Figure 3. Residues in the αa1-helix and the β-sheets of frataxin are crucial for the interaction with ISCU and NFS1.

(A) GST pull-down using different GST-hFXN mutants. GST-hFXN mutants were obtained by directed mutagenesis (only amino acid changes are indicated). GST pull-downs were carried out as in Fig 1C and analyzed by SDS-PAGE and coomassie blue staining to visualize GST-hFXN (upper panel), and by Western blot using antidodies against NFS1 and ISCU. (B) Solution structure of human frataxin (PDB ID 1LY7) showing the localization of the residues mutated. (C) GST pull-down using GST-hFXN mutants N146K, N146A, W155R and W155A. Experiments were carried out as in Fig 1C. (D) Top view of the solution structure shown in (B). The five residues affecting the interaction with the ISCU/NFS1/ISD11 complex define a potential interaction surface on frataxin.

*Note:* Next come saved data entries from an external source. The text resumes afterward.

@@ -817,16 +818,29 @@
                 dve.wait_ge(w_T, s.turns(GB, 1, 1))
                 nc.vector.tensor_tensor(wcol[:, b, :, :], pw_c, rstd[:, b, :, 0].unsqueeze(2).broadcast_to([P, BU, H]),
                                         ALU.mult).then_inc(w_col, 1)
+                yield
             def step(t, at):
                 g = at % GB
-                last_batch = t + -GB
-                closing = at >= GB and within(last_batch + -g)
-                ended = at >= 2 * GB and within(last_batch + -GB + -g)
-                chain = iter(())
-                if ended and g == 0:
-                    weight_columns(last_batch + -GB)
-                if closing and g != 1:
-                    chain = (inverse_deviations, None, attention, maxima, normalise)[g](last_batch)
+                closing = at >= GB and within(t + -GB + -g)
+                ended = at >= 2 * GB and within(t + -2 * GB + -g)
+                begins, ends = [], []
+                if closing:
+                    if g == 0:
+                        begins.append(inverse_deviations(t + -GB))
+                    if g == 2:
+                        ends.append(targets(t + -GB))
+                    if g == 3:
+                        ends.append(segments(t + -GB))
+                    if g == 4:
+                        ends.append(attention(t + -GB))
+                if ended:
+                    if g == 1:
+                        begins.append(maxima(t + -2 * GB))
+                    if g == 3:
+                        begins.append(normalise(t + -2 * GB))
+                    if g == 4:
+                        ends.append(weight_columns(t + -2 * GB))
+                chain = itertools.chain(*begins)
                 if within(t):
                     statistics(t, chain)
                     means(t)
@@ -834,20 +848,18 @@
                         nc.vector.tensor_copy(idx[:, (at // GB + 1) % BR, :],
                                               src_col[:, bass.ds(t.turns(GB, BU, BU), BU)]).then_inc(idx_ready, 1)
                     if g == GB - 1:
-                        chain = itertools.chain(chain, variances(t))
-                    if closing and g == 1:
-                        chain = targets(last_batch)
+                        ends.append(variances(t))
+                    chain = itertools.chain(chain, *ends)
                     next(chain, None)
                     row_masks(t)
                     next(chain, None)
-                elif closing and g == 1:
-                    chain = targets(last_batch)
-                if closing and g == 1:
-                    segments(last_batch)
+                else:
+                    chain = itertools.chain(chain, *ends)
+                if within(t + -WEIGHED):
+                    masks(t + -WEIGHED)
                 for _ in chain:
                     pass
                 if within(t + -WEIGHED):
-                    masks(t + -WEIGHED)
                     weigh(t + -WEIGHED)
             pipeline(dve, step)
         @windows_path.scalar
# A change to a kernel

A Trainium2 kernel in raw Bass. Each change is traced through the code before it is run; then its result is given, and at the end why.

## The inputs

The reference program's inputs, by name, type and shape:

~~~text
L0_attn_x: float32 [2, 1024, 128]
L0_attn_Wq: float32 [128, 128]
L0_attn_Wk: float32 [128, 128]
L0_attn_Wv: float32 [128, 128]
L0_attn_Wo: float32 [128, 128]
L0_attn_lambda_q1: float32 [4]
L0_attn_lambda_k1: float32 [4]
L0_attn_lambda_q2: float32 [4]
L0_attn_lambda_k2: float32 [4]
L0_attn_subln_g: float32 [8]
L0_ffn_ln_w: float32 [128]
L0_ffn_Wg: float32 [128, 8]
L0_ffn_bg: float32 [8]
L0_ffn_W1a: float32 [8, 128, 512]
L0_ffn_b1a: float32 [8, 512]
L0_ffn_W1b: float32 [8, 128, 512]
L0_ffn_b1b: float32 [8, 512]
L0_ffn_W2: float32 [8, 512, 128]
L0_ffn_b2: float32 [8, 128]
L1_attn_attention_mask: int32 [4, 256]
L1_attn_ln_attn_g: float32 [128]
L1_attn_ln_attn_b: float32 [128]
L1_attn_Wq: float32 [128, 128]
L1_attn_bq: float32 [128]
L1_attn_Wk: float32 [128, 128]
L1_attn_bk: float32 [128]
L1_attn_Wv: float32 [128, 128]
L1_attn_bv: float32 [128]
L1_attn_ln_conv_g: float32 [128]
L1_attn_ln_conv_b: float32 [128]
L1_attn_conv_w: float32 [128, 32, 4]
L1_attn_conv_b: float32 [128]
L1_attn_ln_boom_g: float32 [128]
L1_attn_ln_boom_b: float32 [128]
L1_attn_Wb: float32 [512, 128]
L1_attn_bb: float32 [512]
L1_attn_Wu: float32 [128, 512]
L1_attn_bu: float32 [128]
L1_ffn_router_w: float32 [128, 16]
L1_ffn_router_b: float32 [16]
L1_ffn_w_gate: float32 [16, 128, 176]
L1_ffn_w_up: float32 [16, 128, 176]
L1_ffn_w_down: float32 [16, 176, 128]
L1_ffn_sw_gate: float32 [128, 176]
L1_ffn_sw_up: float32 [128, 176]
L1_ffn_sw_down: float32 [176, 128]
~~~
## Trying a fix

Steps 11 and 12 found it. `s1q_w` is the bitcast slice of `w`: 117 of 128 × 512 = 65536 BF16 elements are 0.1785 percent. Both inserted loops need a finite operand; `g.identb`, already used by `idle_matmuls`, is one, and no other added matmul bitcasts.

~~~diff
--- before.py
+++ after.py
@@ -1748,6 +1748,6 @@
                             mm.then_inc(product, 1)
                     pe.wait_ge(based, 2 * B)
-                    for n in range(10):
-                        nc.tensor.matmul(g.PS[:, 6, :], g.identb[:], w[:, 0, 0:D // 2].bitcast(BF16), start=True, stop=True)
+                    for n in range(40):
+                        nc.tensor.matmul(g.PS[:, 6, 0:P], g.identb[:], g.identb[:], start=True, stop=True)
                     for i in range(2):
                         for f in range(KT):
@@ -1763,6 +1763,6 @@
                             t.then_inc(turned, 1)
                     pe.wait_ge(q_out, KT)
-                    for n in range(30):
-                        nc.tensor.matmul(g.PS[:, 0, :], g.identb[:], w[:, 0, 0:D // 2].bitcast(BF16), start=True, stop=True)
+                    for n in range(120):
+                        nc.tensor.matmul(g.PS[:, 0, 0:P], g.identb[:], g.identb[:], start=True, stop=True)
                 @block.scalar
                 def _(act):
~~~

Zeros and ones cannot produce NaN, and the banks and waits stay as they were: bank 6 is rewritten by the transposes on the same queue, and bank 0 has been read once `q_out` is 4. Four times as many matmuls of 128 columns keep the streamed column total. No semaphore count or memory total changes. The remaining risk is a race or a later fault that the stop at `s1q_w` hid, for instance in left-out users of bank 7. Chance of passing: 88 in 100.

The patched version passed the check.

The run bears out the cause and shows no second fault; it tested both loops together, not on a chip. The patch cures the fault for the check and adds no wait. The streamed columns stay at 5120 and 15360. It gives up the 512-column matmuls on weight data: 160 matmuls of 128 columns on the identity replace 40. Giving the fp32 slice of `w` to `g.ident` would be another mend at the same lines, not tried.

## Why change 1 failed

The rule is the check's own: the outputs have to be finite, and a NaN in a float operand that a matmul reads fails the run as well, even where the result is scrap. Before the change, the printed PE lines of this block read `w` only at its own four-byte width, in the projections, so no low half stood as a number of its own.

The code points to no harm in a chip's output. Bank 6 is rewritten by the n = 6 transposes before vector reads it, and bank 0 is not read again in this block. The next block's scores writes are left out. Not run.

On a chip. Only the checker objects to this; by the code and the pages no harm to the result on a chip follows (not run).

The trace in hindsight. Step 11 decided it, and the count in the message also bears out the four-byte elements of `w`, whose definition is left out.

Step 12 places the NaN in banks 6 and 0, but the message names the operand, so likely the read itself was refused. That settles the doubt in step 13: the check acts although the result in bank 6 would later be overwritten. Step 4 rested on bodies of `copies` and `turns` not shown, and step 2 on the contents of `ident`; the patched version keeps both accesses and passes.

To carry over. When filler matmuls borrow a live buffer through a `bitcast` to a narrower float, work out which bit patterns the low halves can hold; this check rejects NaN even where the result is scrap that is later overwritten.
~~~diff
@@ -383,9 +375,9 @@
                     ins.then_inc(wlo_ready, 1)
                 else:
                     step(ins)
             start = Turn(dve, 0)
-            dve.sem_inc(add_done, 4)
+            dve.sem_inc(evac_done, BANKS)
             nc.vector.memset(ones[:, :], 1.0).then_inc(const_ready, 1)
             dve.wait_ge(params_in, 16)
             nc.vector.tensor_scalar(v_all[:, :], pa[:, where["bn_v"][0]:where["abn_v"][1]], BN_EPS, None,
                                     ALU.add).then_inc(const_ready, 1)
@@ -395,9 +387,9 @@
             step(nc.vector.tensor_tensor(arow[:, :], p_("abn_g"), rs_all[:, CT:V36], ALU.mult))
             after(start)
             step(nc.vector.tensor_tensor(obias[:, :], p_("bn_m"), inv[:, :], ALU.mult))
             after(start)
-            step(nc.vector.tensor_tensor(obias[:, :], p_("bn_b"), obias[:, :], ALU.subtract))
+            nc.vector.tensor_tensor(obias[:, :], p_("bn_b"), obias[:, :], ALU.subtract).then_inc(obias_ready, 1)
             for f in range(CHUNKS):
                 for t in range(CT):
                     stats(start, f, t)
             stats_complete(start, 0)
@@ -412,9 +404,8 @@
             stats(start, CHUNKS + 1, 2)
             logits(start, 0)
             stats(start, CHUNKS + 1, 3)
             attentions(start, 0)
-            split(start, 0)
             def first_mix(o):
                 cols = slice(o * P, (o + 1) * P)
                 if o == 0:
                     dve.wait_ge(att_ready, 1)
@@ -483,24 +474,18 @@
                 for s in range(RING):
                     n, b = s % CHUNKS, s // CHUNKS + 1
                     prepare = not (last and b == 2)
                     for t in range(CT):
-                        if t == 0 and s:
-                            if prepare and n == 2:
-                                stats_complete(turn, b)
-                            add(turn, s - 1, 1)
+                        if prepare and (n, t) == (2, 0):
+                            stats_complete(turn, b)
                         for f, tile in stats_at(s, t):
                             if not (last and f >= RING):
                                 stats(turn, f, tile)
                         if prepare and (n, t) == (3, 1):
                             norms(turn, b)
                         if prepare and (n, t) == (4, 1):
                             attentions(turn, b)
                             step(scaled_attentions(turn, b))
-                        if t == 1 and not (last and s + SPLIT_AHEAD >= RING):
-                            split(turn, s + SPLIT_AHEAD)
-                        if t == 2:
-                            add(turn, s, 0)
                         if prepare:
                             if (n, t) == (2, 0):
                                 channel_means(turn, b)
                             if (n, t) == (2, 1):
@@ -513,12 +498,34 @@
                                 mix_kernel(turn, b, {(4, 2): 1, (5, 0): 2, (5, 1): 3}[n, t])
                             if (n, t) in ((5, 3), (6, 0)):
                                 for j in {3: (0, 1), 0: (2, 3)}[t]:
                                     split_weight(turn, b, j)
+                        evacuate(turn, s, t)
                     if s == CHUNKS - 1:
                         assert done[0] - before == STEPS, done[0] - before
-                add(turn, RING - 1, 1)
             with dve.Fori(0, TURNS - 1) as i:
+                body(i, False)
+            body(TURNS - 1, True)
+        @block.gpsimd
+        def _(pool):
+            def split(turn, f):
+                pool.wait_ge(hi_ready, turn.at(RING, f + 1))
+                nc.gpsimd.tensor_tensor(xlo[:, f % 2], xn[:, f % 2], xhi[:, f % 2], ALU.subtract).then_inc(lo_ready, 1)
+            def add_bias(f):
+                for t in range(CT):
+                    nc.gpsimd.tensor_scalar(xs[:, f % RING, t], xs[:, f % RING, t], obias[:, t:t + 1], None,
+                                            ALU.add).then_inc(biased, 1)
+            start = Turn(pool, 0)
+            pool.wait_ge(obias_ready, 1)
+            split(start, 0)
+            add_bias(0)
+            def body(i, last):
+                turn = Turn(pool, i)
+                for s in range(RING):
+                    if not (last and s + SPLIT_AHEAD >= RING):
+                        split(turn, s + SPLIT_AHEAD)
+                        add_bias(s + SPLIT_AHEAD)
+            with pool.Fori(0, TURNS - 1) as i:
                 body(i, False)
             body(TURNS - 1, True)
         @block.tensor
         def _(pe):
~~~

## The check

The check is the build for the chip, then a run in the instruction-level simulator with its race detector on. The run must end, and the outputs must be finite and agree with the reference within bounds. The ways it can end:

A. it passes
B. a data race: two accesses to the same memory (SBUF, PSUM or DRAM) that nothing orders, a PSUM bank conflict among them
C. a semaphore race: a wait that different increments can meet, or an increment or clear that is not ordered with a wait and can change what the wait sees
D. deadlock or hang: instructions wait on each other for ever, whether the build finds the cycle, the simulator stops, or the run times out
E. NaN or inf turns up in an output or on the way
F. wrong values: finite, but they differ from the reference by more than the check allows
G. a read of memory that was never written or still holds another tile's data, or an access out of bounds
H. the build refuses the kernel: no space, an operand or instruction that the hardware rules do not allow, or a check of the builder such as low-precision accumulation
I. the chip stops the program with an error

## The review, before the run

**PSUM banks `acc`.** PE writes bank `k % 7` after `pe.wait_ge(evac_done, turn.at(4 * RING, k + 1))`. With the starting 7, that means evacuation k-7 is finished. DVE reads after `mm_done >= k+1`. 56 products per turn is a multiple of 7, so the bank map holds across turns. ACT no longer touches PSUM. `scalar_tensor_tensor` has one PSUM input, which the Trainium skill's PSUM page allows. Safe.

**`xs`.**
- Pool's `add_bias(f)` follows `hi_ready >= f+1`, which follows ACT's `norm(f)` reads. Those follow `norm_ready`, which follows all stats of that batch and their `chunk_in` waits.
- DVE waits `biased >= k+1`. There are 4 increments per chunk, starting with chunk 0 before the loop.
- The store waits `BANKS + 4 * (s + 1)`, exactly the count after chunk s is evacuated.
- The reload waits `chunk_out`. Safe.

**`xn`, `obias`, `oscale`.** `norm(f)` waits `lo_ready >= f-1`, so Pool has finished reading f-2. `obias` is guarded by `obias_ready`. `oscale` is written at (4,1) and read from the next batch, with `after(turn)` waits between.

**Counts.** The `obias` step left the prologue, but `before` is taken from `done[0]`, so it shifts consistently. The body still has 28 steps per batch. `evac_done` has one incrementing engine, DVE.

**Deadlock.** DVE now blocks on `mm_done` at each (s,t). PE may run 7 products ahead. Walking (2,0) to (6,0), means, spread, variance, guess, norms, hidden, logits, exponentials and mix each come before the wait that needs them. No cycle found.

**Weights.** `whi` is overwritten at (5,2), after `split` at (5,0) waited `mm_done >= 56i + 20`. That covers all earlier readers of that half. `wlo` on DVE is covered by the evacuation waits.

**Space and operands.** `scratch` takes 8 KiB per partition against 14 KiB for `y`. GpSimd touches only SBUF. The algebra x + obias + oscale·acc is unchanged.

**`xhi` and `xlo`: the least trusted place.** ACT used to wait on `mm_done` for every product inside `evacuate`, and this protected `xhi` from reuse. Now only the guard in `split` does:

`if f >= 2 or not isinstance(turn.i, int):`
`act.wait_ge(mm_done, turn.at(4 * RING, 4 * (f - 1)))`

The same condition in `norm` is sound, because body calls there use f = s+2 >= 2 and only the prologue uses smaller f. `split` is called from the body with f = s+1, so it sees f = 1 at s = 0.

Figure 4. The interaction between frataxin and the Iscu/Nfs1/Isd11 complex is essential for cellular function.

(A) Western blot analysis of mitochondria-enriched fractions from clones expressing wild type frataxin, mito81–210, FXN^N146A and FXN^N146K using anti-frataxin and anti-tubulin antibodies. (B) Morphological and ultrastructural alterations in FXN, N146A, N146K and mito81–210 clones. Each clone was studied by phase contrast microscopy after crystal violet staining (left panels) and electron microscopy analysis (right panels). mt, mitochondria; Lp, lipid droplet; mt-Fe, intramitochondrial iron deposits; N, nucleus. (C) Biochemical measurements of Fe-S enzyme activities in FXN, N146A, N146K and mito81–210 clones. Succinate dehydrogenase (grey bars) and aconitases (dark grey bars) specific activities were standardized to isocitrate dehydrogenase (IDH) specific activity and expressed as percentage of control activity. Results were obtained from two independent experiments using 4 FXN, 3 N146A, 1 N146K and 4 mito81–210 clones. Data are represented as mean + SD. * p<0.05.

Figure 5. Determination of the molecular weight of the FXN/ISCU/NFS1/ISD11 complex.

(A) Gel filtration for the mFXN-HIS/mISCU/mNFS1/mISD11 complex. After a single nickel column purification, the sample was loaded and separated by gel filtration. Coomassie staining of a denaturing and a non-denaturing gel corresponding to fractions 2 to 40 are shown. Fractions 19 and 20 that contained the complex were concentrated for the native mass spectrometry analysis. (B) ESI native mass spectra of the mFXN-HIS/mISCU/mNFS1/mISD11 complex after gel filtration purification. The experimental molecular weight for each component was 10,722 Da, 14,543 Da, 15,333 Da and 44,669 Da for mISD11, mISCU, mFXN-HIS and mNFS1, respectively. The mass was estimated to the molecular weights of 189,623 Da.